では、「IT土方」とは具体的にどのような働き方を指し、なぜそのように揶揄されるのでしょうか。
そして、このような状況から脱却するためにはどうすればよいのかについても詳しく見ていきましょう。
1. IT土方の定義と背景
「IT土方」という言葉は、建設現場で働く肉体労働者(通称:土方)に由来しています。
つまり、肉体労働者のように、IT業界でも単純作業や過酷な労働を強いられている状況を指します。

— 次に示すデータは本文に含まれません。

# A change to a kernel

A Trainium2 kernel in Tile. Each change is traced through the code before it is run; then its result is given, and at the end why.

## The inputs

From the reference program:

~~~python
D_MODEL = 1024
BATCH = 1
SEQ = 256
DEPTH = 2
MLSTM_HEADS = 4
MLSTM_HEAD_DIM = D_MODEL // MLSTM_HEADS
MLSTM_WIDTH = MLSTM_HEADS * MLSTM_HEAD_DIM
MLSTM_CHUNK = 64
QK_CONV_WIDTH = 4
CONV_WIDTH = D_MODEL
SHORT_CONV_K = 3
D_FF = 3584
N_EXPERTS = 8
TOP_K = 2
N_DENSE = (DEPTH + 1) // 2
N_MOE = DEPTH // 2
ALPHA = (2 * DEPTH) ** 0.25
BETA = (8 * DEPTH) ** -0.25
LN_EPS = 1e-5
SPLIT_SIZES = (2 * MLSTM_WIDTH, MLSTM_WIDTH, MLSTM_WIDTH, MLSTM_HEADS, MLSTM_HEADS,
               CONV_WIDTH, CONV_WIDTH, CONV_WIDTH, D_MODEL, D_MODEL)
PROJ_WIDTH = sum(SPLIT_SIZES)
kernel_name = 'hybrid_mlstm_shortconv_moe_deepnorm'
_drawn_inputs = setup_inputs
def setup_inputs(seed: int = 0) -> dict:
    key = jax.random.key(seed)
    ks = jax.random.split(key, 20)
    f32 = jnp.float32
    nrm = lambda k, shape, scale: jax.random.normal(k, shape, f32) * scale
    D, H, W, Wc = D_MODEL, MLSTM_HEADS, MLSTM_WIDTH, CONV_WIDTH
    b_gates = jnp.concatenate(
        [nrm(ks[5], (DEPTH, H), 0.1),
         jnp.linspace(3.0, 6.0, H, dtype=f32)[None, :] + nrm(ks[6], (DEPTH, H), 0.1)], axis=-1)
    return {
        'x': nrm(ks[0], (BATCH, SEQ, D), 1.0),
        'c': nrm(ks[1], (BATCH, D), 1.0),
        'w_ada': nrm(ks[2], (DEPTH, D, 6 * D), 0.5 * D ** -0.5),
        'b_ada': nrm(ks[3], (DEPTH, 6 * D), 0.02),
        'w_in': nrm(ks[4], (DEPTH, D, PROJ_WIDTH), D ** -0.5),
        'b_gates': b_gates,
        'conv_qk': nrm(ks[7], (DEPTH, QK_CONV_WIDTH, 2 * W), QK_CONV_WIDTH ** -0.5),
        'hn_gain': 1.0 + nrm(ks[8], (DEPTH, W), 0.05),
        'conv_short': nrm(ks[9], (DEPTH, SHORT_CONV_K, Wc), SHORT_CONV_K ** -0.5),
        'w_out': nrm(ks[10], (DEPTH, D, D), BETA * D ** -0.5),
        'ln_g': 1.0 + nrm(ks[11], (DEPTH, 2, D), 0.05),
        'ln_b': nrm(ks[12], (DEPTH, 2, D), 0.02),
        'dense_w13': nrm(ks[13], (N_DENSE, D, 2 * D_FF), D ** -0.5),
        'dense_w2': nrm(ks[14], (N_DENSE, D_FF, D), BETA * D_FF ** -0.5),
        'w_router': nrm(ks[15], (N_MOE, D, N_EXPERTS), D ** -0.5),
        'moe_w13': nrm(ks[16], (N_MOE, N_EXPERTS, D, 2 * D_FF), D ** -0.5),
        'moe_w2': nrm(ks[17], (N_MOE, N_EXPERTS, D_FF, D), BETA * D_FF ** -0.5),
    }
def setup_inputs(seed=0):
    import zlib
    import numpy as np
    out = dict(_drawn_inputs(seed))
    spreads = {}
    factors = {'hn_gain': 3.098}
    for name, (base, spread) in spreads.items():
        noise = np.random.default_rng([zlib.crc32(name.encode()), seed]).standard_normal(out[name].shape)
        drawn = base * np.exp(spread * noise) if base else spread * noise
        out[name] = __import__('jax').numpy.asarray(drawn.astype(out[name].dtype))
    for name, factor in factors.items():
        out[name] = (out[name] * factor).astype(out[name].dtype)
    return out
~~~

特にシステムエンジニアやプログラマー、インフラエンジニアといった職種で使われることが多く、彼らが業務において長時間働かされる一方で、スキルやキャリアの発展が見込めないと感じる場面で、この表現が使われます。
1.1. 過酷な労働環境
IT業界において「IT土方」と呼ばれる働き方は、特にプロジェクトの納期が迫っているときやトラブル対応時に顕著になります。
システムの開発や運用には細かい調整や管理が必要であり、エラーや不具合が発生した場合には即座の対応が求められます。
その結果、夜遅くまでの残業や休日出勤が常態化しやすく、心身ともに疲弊することが多くなります。
こうした過酷な労働環境は、業界全体の構造的な問題でもあります。
プロジェクトのコスト削減や人員不足によって、少数のエンジニアが多くの業務を担わざるを得ない状況が生まれています。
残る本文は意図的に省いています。